The FDA has released the latest version of the Clinical Drug Interaction Studies – Cytochrome P450 Enzyme- and Transporter-Mediated Drug Interactions Guidance for Industry.
This final document aims to assist companies submitting applications for new investigational drugs to assess drug-drug interactions (DDIs) during their development. It also helps to determine the essential information that should be communicated in labelling.
Changes in the guide compared to the draft
Among other things, the agency explains that DDIs are a critical factor in a drug’s overall benefit-risk profile. The results of in vitro DDI studies and pharmacokinetic (PK) data provide mechanistic information that can inform the need for and proper design of potential future clinical studies.
The final DDI guideline also encourages the initiation of DDI studies prior to first-in-human studies. Recommendations to evaluate the role of metabolites in DDI have also been enhanced.
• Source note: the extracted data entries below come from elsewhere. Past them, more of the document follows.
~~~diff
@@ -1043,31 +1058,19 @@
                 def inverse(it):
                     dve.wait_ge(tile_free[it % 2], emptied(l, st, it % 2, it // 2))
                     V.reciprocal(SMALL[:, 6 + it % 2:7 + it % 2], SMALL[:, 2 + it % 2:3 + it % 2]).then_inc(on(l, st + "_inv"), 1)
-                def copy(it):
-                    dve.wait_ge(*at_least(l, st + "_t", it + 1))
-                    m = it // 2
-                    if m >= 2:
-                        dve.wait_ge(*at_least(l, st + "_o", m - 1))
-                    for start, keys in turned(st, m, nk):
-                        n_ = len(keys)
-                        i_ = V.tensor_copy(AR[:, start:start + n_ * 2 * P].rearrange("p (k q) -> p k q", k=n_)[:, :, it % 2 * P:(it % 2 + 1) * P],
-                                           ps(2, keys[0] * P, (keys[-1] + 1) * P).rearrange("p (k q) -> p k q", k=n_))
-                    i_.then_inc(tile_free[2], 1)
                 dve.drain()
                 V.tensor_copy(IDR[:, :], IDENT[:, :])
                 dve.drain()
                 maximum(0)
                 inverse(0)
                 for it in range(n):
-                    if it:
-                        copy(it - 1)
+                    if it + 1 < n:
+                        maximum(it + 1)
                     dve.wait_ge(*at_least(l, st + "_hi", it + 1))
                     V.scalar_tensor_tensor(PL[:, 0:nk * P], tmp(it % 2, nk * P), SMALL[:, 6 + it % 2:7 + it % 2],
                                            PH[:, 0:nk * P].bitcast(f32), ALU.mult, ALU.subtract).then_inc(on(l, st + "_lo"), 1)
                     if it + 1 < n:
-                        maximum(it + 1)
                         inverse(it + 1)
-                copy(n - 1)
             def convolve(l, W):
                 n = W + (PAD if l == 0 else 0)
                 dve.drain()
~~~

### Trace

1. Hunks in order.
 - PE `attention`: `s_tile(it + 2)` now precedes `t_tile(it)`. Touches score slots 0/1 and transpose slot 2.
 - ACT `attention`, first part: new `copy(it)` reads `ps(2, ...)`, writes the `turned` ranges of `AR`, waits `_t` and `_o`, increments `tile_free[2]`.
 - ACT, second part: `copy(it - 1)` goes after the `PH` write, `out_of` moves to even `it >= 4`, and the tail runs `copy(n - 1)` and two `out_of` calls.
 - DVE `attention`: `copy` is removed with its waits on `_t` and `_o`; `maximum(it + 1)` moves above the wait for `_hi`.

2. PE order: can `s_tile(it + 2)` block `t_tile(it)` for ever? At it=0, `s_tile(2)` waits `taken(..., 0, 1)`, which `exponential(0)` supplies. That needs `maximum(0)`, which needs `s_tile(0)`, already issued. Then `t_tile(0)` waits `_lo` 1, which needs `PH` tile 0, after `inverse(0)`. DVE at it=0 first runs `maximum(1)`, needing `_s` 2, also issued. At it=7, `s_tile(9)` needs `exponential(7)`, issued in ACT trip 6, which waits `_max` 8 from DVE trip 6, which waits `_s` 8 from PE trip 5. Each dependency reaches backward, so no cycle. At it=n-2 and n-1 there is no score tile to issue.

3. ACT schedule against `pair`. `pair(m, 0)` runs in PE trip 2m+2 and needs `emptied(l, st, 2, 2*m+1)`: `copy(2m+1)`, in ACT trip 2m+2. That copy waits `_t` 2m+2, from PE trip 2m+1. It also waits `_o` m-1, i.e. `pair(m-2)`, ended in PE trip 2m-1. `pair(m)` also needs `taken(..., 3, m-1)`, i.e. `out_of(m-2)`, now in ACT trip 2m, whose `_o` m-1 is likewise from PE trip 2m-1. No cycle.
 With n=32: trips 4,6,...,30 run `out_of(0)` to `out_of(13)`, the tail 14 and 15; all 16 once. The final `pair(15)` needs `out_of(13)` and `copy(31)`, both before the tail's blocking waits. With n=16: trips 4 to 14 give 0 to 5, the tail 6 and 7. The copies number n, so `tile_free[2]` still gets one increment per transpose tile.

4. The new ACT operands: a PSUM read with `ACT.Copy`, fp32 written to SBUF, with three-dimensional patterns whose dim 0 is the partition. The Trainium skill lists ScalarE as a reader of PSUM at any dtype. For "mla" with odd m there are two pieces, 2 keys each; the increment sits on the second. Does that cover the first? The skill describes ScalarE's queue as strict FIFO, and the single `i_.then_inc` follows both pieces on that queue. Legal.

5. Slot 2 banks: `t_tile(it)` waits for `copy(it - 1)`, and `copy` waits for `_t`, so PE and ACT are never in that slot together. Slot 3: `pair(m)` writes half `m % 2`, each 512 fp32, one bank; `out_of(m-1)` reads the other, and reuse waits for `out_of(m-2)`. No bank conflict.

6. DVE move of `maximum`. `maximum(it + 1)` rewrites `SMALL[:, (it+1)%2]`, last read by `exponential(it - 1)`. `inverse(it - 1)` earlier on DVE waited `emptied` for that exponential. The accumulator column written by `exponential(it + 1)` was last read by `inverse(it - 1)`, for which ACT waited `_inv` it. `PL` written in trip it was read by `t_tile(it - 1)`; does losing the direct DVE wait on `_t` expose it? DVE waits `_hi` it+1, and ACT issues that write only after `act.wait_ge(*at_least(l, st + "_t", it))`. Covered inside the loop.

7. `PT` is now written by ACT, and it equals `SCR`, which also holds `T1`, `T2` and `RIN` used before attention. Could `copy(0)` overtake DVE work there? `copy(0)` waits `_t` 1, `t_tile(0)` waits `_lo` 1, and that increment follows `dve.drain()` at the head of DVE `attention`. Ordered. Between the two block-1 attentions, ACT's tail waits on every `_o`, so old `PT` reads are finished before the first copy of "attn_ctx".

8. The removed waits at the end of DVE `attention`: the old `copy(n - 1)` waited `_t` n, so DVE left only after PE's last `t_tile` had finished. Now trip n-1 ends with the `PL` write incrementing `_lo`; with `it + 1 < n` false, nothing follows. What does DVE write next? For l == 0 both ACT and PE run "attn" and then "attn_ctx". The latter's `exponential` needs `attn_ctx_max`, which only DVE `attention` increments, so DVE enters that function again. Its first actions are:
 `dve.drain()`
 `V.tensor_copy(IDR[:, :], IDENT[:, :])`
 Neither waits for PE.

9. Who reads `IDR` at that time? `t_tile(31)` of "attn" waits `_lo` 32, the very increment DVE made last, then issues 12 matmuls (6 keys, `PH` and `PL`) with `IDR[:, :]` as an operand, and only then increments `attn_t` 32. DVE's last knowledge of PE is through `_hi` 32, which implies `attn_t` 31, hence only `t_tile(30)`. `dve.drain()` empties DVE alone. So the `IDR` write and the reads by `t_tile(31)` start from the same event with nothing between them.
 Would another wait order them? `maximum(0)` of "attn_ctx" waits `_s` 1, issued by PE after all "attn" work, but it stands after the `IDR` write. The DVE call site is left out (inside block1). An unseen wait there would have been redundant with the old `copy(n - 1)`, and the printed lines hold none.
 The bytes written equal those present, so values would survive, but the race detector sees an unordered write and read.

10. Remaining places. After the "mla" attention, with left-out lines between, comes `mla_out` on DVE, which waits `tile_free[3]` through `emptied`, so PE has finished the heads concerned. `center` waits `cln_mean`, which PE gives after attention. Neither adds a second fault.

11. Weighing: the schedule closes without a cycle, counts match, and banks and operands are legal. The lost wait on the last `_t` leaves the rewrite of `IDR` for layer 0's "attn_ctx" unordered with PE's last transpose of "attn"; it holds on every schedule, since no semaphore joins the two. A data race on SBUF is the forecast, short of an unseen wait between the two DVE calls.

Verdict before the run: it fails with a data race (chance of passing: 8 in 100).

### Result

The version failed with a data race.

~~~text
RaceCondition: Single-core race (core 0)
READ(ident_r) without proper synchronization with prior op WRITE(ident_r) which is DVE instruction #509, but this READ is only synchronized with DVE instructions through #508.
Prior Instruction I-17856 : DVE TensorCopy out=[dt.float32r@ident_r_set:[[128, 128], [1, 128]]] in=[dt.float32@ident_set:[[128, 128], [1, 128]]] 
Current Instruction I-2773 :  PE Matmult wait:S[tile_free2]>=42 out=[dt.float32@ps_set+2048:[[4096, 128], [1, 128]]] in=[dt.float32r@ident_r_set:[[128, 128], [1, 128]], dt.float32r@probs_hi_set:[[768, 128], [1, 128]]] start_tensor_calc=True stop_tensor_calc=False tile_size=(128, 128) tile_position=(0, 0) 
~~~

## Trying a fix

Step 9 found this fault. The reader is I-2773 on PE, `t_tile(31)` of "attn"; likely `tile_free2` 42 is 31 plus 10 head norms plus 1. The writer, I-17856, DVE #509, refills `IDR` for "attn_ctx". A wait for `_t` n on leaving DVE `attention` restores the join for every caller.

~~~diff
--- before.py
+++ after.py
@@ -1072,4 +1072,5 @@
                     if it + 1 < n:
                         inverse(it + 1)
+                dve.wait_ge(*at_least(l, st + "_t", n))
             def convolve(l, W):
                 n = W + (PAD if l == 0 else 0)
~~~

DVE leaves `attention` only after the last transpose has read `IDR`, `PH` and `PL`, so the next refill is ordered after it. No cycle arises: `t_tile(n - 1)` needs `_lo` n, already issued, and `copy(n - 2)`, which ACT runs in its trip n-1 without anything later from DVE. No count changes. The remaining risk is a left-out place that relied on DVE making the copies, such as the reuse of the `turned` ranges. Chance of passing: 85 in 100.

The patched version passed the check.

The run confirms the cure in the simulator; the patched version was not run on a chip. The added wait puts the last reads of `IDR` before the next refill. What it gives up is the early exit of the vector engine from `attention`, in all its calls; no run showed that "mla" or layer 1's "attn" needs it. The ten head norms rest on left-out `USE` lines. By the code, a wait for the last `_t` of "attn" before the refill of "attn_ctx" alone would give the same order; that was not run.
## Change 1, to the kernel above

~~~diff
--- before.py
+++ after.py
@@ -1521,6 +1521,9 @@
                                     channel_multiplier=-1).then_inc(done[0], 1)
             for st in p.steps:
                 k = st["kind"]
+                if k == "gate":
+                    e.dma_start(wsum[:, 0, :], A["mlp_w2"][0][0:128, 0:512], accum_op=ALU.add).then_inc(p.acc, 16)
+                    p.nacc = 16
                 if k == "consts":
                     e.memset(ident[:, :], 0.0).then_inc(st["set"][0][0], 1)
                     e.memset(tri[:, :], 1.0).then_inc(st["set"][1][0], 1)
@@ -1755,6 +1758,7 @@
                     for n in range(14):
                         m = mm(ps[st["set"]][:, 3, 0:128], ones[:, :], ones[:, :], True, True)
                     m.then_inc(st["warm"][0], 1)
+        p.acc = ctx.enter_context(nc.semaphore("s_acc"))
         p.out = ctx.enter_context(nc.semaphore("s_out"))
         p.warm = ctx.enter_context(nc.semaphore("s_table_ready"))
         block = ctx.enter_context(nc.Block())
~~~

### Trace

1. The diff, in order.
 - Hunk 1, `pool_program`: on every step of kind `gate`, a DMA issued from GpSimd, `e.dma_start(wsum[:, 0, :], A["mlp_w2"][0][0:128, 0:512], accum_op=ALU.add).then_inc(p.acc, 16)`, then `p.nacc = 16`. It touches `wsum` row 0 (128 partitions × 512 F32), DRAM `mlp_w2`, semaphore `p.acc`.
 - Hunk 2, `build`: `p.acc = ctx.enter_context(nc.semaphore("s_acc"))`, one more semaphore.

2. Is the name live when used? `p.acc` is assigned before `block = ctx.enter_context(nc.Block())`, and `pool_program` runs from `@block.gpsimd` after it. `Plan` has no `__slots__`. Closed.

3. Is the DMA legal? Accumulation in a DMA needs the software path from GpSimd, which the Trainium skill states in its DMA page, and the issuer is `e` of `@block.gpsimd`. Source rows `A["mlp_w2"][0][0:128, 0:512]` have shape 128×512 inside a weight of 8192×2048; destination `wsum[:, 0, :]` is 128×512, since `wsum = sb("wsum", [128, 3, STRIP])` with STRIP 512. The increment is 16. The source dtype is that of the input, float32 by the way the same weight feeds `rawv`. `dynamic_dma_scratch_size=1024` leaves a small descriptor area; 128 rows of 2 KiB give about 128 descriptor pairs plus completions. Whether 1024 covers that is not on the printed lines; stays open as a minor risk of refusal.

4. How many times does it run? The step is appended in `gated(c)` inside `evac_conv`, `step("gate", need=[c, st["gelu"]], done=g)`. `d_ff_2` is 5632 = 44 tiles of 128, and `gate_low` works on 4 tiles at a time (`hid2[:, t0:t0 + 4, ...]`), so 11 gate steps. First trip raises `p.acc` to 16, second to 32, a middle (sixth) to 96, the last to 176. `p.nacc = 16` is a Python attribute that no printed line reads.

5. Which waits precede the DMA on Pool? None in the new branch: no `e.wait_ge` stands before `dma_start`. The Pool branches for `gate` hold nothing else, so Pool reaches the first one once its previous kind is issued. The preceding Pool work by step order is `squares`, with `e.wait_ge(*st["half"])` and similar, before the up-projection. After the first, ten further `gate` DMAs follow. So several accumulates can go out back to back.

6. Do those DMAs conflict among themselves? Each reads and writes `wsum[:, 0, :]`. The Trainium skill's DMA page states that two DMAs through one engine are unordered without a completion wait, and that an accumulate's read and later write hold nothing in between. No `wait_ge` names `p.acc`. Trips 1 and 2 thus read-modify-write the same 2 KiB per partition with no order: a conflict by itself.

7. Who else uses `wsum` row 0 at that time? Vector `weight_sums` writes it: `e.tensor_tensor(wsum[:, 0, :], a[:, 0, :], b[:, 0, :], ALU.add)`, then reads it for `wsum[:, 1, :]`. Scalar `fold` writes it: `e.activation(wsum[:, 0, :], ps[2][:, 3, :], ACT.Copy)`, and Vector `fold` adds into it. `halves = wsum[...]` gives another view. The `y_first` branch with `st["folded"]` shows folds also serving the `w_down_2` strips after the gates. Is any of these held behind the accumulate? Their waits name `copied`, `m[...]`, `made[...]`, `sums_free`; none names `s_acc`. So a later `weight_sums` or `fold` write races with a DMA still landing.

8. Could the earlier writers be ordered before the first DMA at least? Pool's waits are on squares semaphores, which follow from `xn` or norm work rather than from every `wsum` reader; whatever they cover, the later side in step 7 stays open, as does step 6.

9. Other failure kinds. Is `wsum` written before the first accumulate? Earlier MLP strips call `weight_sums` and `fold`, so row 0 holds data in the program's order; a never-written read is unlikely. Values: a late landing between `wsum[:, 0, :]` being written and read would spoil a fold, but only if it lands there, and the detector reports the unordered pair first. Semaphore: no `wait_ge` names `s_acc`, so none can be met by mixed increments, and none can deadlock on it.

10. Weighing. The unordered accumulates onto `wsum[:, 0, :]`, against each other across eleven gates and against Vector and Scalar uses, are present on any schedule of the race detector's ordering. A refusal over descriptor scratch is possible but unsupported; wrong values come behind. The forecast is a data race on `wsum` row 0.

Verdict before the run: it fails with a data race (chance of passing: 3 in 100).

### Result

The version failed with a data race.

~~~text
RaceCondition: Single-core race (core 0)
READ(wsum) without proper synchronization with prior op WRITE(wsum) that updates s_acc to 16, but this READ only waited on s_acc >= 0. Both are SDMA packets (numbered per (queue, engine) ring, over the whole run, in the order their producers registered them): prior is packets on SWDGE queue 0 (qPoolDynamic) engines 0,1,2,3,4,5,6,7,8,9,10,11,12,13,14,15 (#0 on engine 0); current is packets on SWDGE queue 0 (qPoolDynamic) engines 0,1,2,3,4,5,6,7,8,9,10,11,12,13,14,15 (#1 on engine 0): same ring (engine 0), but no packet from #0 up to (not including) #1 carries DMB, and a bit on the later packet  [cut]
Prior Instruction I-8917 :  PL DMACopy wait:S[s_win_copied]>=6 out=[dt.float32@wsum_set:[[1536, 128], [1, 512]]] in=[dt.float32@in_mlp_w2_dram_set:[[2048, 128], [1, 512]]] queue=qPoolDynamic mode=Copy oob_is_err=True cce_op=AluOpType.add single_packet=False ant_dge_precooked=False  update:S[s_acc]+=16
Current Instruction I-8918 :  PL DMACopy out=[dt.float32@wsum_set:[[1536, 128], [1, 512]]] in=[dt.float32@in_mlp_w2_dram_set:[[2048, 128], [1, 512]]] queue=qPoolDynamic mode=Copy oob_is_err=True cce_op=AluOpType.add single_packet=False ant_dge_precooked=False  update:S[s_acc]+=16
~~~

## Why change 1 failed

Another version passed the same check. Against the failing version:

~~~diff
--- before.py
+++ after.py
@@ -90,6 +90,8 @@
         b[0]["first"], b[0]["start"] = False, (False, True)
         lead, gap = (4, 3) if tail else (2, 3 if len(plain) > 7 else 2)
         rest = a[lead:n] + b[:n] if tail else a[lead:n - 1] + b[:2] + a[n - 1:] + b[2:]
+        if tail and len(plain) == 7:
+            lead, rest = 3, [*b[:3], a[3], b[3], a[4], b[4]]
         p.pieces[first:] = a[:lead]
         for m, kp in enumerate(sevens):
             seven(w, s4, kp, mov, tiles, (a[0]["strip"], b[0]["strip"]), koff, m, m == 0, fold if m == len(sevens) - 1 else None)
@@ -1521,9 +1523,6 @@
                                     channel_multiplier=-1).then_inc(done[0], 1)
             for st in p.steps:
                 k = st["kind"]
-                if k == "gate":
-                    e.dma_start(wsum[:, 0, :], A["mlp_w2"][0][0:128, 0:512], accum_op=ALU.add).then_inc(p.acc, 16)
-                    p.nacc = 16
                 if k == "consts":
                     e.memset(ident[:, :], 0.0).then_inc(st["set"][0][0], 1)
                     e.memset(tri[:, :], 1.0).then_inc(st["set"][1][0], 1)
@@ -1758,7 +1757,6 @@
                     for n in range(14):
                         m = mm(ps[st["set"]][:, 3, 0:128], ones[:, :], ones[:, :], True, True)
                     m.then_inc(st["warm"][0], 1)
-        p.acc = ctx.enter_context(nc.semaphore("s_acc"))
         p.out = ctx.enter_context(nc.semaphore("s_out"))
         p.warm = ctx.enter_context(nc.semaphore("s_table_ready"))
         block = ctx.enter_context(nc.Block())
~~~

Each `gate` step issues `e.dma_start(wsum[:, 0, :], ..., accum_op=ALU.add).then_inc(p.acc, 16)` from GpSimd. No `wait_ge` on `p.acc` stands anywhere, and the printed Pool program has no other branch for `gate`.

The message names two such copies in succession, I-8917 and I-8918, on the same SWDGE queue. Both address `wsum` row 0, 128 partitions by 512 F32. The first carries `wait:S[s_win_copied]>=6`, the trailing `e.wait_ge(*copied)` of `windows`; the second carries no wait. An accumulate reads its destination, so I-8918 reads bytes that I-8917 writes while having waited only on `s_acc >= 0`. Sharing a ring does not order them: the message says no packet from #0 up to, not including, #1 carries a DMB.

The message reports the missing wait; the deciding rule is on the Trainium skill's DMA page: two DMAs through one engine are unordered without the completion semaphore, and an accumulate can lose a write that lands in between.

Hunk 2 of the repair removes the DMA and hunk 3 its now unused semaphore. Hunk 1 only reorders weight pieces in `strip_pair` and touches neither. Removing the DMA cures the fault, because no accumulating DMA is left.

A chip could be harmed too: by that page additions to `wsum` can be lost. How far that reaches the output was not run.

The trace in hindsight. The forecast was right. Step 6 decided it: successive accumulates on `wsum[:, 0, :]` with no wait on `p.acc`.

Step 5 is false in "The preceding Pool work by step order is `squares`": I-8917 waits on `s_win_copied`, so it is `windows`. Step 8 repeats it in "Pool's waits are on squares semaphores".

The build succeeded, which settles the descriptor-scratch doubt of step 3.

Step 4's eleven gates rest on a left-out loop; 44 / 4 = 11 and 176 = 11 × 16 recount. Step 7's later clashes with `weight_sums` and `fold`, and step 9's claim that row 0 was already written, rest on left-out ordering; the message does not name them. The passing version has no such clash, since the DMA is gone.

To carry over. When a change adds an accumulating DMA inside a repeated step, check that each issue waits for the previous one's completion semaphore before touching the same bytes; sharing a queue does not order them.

Recommendations in the transporter-mediated DDI studies
For transporter-mediated DDI studies, various points have been added to with more detailed descriptions. A key point to note is the recommendation that sufficient total recovery of the test compound should be demonstrated in studies of transport substrate and inhibitors. When studying OATP1B1/3 inhibition, pre-incubation can be considered to cover time-dependent inhibition. Only one recommended limit value is given for renal transport inhibition, instead of the two different values mentioned above for OAT/OCT and MATE.
Once the final guidelines have been drawn up, it can be concluded that changes in in vitro studies are few if they have previously been carried out with good scientific practices and the requirements have been met so far.